Question

A selection is to be made for one post of Principal and two posts of Vice-Principal.
Amongst the six candidates called for the interview, only two are eligible for the post of Principal while they all are eligible for the
post of Vice-Principal. The number of possible combinations of selectees is
(a) 4
(b) 12
(c) 18
(d) None of the above
Step by step explanation is needed.. ​

Answer 1

Answer:

the answer is 12

hope this helps you

Answer 2

The number of possible combinations of selectees is 12.

Step-by-step explanation:

A selection is to be made for one post of Principal and two posts of Vice-Principal.

Among the six candidates, only two are eligible for the post of Principal.

So, number of ways of selecting one candidate out of two candidates for the post of Principal = $2_{C_{1} }$ = $\frac{2\times 1!}{1!}$ = 2 ways.

All candidates are eligible for the post of Vice-Principal.

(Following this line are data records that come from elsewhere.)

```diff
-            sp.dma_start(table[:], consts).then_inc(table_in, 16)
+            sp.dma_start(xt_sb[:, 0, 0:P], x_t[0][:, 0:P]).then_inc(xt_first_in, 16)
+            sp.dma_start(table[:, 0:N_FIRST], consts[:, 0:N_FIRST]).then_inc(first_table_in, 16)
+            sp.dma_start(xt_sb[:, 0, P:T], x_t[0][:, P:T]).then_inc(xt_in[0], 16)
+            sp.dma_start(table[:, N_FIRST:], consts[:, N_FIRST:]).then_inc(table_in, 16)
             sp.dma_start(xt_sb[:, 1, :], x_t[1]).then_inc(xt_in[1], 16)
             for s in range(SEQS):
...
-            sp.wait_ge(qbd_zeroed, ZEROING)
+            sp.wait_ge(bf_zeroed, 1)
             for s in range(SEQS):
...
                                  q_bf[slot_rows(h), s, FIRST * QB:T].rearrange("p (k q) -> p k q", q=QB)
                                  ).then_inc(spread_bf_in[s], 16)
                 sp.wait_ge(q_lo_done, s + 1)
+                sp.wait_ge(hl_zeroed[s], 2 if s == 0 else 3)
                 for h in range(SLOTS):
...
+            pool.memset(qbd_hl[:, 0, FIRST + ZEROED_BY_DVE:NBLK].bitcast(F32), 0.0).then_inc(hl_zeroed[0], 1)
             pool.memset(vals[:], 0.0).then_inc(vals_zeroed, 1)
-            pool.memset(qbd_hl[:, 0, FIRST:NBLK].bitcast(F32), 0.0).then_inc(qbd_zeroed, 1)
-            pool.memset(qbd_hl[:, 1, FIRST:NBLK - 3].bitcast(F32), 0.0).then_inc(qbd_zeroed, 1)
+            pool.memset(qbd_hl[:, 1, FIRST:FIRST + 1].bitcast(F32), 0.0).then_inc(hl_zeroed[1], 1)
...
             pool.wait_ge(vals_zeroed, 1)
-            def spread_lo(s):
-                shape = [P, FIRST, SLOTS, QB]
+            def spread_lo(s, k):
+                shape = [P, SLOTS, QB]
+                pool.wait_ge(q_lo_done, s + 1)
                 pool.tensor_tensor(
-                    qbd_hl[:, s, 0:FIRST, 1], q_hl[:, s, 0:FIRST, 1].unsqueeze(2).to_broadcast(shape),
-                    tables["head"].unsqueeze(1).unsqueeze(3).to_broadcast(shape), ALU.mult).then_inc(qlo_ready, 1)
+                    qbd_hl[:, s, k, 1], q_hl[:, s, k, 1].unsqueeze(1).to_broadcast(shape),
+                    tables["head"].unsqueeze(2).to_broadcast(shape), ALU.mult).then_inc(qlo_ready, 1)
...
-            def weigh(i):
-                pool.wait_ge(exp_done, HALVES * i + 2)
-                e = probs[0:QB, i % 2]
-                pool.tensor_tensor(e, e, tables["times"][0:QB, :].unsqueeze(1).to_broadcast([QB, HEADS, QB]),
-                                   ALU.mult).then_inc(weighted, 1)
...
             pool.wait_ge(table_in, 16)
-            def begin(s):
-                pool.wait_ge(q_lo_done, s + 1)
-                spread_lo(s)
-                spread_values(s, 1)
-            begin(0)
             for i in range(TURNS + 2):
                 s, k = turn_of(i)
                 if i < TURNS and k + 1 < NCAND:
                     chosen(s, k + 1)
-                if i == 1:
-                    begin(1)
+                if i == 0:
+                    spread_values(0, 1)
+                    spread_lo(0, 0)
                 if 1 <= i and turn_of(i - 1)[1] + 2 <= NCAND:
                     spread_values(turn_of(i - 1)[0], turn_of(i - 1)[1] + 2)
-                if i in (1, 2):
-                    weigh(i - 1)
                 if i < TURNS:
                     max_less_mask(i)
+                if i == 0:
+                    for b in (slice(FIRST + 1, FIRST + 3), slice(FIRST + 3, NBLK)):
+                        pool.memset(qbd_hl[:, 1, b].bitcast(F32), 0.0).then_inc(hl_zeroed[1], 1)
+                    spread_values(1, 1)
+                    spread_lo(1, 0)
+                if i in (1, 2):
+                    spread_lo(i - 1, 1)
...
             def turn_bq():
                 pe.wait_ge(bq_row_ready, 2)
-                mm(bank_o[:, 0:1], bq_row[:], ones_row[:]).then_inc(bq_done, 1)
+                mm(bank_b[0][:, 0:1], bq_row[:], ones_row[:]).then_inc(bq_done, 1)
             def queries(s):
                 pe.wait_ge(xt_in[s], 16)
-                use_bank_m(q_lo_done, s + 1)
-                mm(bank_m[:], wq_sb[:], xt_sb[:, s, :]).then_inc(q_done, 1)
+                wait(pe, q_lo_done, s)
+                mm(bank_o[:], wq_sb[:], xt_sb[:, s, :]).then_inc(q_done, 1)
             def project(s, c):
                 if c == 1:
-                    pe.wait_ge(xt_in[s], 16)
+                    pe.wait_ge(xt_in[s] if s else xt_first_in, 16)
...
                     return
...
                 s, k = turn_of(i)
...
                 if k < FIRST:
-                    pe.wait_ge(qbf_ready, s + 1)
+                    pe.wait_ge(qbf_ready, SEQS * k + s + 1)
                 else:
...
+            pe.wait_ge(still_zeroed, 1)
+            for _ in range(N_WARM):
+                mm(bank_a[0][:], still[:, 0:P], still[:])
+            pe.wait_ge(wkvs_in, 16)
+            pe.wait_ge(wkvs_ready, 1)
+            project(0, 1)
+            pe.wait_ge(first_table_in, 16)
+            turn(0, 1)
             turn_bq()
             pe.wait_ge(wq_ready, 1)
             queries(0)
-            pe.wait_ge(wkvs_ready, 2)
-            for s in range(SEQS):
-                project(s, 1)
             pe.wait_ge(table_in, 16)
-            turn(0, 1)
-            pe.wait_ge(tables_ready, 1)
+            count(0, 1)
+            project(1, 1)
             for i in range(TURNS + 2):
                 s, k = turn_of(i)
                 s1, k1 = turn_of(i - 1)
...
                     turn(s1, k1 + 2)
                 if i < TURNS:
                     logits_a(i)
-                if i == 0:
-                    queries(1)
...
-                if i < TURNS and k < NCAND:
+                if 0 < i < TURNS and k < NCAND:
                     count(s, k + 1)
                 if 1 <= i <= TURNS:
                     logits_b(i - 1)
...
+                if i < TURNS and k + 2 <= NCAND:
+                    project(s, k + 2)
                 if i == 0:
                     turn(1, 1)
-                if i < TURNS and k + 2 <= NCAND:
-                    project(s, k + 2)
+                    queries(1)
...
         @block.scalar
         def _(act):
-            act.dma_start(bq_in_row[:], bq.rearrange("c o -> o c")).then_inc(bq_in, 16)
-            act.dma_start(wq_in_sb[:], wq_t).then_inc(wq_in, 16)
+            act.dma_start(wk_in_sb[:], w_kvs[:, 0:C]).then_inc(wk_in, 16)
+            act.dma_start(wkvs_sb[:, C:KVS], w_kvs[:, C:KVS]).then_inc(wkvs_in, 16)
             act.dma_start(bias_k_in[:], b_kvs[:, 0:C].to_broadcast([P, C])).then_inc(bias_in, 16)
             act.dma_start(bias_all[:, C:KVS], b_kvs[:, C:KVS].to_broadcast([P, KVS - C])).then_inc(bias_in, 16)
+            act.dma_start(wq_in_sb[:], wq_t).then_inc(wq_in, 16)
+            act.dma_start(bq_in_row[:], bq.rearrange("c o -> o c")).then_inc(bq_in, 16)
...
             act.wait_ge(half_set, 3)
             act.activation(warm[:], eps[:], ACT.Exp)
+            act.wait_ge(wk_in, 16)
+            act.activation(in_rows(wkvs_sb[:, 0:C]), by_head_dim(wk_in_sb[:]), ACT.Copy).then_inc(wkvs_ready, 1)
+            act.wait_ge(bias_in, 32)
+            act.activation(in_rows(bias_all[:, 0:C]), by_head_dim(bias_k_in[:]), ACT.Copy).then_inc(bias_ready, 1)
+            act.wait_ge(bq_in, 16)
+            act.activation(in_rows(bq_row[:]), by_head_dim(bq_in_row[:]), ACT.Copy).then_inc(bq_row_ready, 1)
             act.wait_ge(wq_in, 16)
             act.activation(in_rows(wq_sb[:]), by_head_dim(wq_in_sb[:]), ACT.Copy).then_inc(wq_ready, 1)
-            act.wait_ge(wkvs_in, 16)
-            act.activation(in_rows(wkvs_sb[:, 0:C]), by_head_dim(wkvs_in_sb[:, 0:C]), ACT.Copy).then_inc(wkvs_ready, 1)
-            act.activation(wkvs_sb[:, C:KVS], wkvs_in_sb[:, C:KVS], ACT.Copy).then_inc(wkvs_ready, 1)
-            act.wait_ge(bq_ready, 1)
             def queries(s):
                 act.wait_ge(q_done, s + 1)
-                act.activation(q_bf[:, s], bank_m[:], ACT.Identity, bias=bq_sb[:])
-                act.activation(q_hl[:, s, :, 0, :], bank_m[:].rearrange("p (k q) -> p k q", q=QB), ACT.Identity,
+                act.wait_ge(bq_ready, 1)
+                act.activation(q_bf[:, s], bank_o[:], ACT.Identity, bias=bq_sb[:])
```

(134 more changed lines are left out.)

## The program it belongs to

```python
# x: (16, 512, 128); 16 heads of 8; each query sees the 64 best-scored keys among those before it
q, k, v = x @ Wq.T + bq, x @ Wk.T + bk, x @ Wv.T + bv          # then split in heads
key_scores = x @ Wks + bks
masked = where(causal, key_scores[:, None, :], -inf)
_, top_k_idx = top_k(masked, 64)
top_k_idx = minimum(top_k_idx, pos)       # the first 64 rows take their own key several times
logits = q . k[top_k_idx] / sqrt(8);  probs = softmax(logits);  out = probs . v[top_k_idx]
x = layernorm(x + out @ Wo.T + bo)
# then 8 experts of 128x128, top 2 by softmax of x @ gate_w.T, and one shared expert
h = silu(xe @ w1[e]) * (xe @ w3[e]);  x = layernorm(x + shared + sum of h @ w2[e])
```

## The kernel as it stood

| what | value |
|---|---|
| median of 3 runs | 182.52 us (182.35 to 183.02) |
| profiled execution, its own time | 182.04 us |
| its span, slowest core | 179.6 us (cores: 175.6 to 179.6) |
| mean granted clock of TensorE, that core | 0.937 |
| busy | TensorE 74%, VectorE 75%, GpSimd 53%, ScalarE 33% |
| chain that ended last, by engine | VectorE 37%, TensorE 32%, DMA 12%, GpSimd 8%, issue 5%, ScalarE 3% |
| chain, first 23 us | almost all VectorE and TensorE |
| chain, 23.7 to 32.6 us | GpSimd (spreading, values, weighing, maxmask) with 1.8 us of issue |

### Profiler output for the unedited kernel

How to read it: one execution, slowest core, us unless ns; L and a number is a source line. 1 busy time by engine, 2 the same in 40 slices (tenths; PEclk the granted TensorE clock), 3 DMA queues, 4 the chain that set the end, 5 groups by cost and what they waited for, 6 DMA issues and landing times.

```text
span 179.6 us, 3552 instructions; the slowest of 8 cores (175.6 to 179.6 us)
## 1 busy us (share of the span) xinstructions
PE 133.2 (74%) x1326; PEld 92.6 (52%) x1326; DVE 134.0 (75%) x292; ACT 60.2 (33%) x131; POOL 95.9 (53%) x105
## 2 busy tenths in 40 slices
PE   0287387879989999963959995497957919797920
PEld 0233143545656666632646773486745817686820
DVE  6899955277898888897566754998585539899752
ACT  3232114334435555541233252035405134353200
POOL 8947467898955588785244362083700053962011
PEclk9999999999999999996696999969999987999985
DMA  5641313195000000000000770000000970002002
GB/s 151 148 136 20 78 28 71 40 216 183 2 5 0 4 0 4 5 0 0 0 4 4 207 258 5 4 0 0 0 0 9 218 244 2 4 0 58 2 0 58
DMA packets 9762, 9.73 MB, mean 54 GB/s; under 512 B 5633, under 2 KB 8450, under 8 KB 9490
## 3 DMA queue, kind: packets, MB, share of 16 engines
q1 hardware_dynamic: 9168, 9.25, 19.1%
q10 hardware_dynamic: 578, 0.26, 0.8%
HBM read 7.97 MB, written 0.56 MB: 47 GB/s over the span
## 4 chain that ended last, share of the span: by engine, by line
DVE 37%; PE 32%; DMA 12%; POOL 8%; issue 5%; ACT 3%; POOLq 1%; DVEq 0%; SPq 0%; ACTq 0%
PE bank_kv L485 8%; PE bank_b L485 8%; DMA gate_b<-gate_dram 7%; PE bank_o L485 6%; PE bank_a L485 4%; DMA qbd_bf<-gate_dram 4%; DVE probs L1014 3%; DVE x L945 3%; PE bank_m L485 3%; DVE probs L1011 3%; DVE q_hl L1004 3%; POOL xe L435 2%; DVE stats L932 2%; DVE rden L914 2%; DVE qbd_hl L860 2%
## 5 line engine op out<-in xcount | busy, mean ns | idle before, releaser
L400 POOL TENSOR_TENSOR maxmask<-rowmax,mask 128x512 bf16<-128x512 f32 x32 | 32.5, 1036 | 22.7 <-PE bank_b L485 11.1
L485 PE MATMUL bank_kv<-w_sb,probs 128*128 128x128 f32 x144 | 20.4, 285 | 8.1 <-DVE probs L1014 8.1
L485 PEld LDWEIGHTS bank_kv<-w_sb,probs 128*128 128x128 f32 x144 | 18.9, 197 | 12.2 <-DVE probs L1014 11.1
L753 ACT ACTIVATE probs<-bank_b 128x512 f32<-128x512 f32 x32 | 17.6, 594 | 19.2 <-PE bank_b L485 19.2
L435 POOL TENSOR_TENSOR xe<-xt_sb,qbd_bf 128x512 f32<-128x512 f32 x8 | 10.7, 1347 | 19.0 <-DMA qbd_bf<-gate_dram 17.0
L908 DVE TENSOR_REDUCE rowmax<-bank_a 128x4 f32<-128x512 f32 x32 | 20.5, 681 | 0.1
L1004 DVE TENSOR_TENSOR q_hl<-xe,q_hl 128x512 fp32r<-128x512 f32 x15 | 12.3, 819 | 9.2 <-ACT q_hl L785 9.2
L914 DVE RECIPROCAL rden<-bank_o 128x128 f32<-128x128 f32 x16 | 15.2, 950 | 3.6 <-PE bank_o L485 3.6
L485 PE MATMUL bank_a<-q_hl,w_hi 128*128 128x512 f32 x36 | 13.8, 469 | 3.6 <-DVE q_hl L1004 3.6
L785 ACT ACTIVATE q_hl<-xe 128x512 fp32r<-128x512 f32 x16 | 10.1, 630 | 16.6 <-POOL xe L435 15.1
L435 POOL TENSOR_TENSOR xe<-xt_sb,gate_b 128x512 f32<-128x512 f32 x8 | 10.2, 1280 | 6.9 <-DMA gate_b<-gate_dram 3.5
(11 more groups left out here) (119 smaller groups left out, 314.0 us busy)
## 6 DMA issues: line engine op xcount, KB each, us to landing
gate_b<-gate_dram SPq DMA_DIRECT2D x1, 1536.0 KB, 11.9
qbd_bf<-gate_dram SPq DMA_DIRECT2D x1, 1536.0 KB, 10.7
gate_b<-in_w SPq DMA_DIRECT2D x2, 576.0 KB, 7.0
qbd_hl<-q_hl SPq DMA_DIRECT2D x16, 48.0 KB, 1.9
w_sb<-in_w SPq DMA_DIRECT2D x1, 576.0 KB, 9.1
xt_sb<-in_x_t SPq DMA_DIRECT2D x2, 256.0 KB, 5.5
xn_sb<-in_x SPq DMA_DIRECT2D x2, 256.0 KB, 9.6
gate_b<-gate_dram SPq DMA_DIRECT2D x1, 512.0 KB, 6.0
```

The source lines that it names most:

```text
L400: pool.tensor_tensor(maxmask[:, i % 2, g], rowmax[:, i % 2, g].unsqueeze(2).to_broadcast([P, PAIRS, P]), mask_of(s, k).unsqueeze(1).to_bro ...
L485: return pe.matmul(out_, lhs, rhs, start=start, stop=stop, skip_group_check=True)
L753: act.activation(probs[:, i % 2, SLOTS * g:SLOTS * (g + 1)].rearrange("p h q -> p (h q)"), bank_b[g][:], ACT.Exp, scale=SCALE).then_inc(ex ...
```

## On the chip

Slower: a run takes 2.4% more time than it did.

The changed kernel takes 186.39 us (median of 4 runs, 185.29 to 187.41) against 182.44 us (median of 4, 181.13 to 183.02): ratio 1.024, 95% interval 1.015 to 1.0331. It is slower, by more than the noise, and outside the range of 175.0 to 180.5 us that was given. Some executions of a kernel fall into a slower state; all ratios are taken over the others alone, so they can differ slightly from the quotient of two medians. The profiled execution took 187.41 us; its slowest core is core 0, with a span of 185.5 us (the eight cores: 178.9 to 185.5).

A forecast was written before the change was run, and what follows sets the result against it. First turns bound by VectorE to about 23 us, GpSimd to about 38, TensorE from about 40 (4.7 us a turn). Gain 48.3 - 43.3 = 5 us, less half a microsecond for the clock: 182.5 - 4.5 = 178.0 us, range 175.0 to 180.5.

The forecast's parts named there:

After selection of 1 candidate for the post of Principal, only five candidates are remaining for the post of Vice-Principal.

So, number of ways of selecting two candidates out of five candidates for the post of Vice-Principal = $5_{C_{2} } = \frac{5\times 4\times 3!}{2!\times 3!}$ = 10 ways.

The number of possible combinations of selectees is 2 + 10 = 12.

Hence, the number of possible combinations of selectees is 12.